而葉塵見到黃璐喝了酒,才把目光轉向華友偉。他笑道:“華董,別的我就不說了,賠償一下黃總的精神損失費是應該的吧?”

華友偉斬釘截鐵道:“這件事的確是我沒有處理好,要是我把曹苞的腿打斷,也不會有那檔子事了。酒我喝,單子給你,損失我全部都認。”

隨後,華友偉端起的不是杯子,而是不知道從哪裏弄來的土瓷碗,一碗大概八兩酒的樣子,這樣子的碗,他幹了三個,也砸了三個,看的葉塵目光柔和了許多。

他笑道:“就衝華董這份豪爽,我們倆也沒了過去,今天從新認識一下,我叫葉塵,無名小卒一個。”

華友偉也笑著說道:“華友偉,同樣是個無名小卒,要不是葉兄弟你饒我一命,今天的事可沒這麽簡單解決。”

葉塵搖搖頭道:“華董這就說錯了,冤有頭,債有主。曹苞我是不喜歡的,但是您在東海頗有賢名,做了許多好事,別的不說,就衝這個,我服您。”

葉塵選擇了和解,這一酒會便是賓主盡歡,尤其是是在華友偉表露自己曾經參加過反擊戰的時候,葉塵更提不起來不喜了。

他直接拍桌子說道:“那群王八蛋,就應該通通槍斃了,全TM都是白眼狼,一個都養不熟。”

華友偉聽的舒爽,差點跟葉塵當眾取來關公,拜把子了。

黃璐聽的魔幻,軍隊上的事情她是一無所知的,此刻強打起精神來,也沒有什麽很大的用處,畢竟葉塵跟華友偉都不是講故事的好手。女孩子對於坦克也是一臉莫名。

可偏偏她是不能隨意離開的。剛才張秋白的事她還曆曆在目,那孫子簡直就是神經病,一到關鍵場合就胡來,虧他還是業務骨幹,自鳴得意。

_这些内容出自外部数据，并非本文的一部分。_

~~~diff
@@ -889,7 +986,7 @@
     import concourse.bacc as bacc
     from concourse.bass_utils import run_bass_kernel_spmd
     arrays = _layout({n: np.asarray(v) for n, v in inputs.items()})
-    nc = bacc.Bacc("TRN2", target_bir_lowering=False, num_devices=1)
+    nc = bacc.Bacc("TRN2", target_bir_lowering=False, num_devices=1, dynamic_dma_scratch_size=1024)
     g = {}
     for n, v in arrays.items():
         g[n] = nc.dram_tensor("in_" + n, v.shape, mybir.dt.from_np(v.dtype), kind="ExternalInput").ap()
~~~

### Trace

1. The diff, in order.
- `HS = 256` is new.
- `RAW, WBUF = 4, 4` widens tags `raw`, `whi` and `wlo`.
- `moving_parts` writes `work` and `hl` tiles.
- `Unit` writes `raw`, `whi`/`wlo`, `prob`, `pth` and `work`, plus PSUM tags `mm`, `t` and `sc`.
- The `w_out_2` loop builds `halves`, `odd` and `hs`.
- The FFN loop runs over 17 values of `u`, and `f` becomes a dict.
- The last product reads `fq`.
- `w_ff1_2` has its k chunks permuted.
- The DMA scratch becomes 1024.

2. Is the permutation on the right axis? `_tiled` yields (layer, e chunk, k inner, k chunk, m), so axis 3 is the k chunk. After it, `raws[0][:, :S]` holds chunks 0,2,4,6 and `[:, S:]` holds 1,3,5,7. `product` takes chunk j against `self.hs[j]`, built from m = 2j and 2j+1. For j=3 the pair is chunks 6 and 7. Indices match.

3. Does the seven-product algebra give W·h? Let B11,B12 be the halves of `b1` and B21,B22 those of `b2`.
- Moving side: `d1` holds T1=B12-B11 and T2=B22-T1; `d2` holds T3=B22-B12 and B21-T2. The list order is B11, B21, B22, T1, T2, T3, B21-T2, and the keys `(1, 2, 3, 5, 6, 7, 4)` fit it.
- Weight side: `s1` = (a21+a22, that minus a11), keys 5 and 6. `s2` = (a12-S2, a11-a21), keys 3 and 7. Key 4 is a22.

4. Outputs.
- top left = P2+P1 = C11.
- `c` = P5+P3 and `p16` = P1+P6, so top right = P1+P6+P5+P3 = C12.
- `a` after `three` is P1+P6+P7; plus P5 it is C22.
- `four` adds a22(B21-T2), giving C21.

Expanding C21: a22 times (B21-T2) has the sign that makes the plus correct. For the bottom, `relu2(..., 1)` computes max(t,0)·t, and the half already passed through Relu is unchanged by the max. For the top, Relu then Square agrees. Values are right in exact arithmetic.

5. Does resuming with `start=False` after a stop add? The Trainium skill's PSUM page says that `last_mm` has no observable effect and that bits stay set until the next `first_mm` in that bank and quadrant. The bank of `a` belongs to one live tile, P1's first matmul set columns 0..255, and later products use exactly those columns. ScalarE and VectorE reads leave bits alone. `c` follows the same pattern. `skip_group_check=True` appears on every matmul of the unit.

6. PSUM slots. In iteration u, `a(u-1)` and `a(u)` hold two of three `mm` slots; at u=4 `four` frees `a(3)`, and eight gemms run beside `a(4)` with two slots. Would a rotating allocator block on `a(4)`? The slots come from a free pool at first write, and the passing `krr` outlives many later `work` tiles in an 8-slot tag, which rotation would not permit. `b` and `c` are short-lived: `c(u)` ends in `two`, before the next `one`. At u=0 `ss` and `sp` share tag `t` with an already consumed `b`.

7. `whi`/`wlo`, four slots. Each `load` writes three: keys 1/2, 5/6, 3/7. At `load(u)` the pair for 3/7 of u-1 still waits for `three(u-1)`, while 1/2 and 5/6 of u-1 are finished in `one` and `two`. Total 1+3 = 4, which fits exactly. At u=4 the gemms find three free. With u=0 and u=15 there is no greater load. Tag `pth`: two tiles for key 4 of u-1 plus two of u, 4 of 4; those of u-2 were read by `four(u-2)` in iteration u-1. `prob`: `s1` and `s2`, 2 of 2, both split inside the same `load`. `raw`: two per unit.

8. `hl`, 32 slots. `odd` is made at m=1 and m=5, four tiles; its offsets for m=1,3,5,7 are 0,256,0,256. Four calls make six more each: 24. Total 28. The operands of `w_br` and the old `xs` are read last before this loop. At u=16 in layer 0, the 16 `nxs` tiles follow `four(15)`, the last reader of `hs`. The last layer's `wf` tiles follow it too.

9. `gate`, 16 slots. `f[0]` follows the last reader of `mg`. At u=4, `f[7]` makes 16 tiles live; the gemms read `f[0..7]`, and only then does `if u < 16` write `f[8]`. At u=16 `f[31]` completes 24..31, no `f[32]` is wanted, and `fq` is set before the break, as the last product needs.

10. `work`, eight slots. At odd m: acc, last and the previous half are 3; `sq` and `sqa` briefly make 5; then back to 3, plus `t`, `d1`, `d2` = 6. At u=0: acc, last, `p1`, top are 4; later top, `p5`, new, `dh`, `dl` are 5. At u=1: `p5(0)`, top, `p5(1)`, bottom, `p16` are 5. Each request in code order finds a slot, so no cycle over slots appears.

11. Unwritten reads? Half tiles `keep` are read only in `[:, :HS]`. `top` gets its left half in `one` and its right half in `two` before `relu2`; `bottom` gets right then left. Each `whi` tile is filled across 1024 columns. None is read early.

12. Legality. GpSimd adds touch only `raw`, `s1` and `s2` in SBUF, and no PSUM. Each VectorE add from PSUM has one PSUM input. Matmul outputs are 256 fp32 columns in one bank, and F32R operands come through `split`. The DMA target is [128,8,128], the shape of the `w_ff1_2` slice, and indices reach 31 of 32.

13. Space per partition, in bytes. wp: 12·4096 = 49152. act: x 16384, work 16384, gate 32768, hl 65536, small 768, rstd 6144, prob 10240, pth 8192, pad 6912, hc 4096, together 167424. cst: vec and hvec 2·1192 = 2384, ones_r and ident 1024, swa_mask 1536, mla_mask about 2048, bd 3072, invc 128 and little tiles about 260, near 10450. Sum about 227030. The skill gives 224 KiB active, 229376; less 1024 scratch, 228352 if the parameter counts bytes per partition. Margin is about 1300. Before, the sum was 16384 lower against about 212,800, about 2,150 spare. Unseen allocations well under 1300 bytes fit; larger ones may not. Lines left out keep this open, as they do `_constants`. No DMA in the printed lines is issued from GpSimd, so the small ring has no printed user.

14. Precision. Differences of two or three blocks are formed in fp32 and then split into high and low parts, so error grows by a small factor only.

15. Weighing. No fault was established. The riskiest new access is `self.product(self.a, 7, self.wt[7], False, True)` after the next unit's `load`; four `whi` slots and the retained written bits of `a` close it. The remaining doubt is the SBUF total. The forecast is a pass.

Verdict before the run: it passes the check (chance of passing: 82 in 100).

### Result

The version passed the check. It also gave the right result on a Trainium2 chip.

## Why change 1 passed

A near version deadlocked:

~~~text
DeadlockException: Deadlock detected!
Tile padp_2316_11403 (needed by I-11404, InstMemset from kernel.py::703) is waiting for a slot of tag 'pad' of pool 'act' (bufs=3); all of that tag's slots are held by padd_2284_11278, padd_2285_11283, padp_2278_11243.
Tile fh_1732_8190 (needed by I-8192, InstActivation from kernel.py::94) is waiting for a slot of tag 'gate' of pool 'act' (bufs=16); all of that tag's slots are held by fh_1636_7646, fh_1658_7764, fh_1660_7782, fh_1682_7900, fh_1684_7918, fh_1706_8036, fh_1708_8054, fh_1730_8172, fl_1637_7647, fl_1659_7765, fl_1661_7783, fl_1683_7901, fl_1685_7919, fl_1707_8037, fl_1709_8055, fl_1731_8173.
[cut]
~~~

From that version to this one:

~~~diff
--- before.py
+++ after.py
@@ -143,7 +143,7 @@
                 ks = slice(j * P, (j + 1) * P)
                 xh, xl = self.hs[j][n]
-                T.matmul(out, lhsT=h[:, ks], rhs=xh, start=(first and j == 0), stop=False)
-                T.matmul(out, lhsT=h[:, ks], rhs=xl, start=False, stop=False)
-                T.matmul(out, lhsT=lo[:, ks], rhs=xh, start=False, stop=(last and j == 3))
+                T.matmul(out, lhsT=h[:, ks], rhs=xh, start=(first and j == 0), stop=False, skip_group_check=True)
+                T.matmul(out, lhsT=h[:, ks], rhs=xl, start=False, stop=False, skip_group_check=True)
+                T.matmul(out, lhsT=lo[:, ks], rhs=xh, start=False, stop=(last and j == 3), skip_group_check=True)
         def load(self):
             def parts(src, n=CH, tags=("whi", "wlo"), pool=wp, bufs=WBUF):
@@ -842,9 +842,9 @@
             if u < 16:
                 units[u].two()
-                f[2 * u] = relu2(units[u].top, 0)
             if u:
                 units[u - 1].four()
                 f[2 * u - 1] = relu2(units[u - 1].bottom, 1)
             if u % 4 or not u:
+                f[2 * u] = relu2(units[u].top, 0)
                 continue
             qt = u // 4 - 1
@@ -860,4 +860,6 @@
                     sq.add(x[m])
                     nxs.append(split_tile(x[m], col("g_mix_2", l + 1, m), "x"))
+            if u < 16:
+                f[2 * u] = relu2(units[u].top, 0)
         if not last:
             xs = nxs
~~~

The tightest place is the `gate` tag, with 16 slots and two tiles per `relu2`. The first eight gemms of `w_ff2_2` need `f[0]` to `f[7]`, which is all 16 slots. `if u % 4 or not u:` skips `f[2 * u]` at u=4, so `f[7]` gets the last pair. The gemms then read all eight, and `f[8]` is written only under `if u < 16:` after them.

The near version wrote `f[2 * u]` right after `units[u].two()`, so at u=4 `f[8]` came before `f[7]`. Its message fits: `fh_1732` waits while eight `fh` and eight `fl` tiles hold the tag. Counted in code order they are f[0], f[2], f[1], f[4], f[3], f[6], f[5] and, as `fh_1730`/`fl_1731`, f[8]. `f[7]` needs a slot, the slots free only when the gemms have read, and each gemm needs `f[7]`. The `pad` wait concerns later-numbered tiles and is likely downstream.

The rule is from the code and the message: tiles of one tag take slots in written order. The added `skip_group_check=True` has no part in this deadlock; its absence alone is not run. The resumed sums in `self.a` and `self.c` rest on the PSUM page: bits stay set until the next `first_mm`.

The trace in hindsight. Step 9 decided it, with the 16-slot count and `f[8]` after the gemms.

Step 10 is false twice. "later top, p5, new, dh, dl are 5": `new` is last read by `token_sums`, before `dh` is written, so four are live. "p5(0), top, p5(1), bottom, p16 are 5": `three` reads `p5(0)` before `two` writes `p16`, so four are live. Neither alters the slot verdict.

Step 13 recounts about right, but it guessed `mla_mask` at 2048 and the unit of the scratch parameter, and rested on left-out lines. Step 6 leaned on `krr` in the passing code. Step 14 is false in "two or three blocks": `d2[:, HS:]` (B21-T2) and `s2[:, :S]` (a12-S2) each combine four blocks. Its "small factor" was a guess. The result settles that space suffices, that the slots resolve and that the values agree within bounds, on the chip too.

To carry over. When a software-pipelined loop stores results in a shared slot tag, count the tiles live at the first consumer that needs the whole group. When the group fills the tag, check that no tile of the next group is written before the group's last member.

“先不說了,先吃點東西了。”葉塵先熬不住了,他年輕,肚量不小,一頓不吃餓的慌。剛才全忙著喝酒吹牛了,這不,都一點半了。

華友偉也點頭,他是吃不下東西了,剛才的酒喝的太猛,又一直說話,現在他已經快不行了。

“那葉小弟你現在吃喝,我回去睡一覺,改日我約你,我知道有個地方的燒烤味道很好,是個班長退伍自己開的。”華友偉邀請道。

葉塵來者不拒,點點頭,目送過華友偉離去之後,將目光放在了桌上數不清的美食上麵。這樣也就算了,他還邊吃邊說:“是不是新藥要發售了,都覺得自己有錢,騷包起來了?就這麽幾個人,吃的了這麽多東西嗎?簡直浪費。”

黃璐瞪了他一下,說道:“也就是你這樣小氣的家夥才覺得這裏的東西多了。你知道什麽叫做自助餐了,你真當我們這裏的東西是那種多少錢一位的地方能夠吃的到的,別做夢了。這裏不便宜,要不是你今天立了大功,我們也不會到這裏吃東西的。算了,不跟你廢話了,說起來,今天還真是沾了你的光,我現在也餓了,該吃吃該喝喝了。”

張秋白去而複返,看著大吃特吃的葉塵,冷聲說道:“葉大少爺,我有一個問題想要問你。”